Buying In Good Faith

April 22, 2009

Author: Lindsay Wise

Source: The Houston Chronicle

http://www.chron.com/disp/story.mpl/life/religion/new/6387159.html

For five years after moving to Houston, Pakistani immigrant Abdul-Jabbar Khan rented an apartment even though he had saved enough money to make a down payment on a house.

The 43-year-old kidney specialist at Methodist Hospital is a devout Muslim, and worried that a conventional mortgage would violate his faith’s prohibition against paying interest on loans.
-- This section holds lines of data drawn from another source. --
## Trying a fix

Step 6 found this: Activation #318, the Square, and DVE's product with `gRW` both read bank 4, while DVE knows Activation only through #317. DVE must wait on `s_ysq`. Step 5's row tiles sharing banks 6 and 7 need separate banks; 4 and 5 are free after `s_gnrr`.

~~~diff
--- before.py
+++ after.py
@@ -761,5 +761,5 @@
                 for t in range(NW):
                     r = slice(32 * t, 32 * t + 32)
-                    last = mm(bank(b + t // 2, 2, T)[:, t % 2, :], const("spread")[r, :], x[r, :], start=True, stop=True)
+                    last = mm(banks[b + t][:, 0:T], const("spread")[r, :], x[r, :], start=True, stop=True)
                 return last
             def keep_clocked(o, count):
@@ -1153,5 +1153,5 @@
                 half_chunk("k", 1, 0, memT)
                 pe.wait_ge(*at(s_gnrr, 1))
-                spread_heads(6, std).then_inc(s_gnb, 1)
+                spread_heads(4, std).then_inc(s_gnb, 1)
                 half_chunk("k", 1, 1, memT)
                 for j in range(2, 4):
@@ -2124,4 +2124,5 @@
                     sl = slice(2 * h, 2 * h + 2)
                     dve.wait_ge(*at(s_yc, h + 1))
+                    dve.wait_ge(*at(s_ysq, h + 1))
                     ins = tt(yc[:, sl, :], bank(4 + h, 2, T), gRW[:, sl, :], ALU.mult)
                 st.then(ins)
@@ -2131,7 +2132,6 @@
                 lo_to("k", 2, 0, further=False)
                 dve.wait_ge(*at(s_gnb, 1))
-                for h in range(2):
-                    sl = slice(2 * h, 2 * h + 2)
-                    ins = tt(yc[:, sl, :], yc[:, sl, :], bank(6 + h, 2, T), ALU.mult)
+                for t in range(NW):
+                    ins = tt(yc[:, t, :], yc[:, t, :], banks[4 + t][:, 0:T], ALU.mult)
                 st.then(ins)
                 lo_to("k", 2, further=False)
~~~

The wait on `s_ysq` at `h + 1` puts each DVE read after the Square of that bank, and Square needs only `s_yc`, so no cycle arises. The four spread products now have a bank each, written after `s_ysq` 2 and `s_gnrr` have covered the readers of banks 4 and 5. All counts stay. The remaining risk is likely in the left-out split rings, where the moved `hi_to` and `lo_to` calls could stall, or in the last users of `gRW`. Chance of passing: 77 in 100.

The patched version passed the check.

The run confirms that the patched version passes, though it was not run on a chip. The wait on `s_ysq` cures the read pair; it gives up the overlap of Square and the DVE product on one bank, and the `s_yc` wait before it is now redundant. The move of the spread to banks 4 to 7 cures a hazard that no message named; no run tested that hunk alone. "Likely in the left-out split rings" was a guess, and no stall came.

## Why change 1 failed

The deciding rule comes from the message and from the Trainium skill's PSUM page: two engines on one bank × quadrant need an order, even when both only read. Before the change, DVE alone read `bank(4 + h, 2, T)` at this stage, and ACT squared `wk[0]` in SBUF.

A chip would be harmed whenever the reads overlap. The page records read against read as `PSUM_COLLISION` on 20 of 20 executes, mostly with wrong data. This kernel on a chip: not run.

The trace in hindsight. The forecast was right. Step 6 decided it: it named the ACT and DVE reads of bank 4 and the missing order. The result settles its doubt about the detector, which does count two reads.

“For a long time I kept on saving money,” Khan said. “I kept thinking I would buy a house with cash, but it just never happened.”

The doctor feels like he found the literal answer to his prayers in the form of a “lease to own” agreement from American Finance House Lariba of Pasadena, Calif., one of a handful of Islamic mortgage companies in the U.S.

“It made me more comfortable,” said Khan, who financed a four-bedroom house near Rice University with Lariba. “I was happy to pay even more because I was abiding by the rules of Islam, but it turned out to be comparable.”

At a time when most of the mortgage industry is still reeling from the real estate crisis, alternative home financing arrangements designed to adhere to Islamic principles are thriving.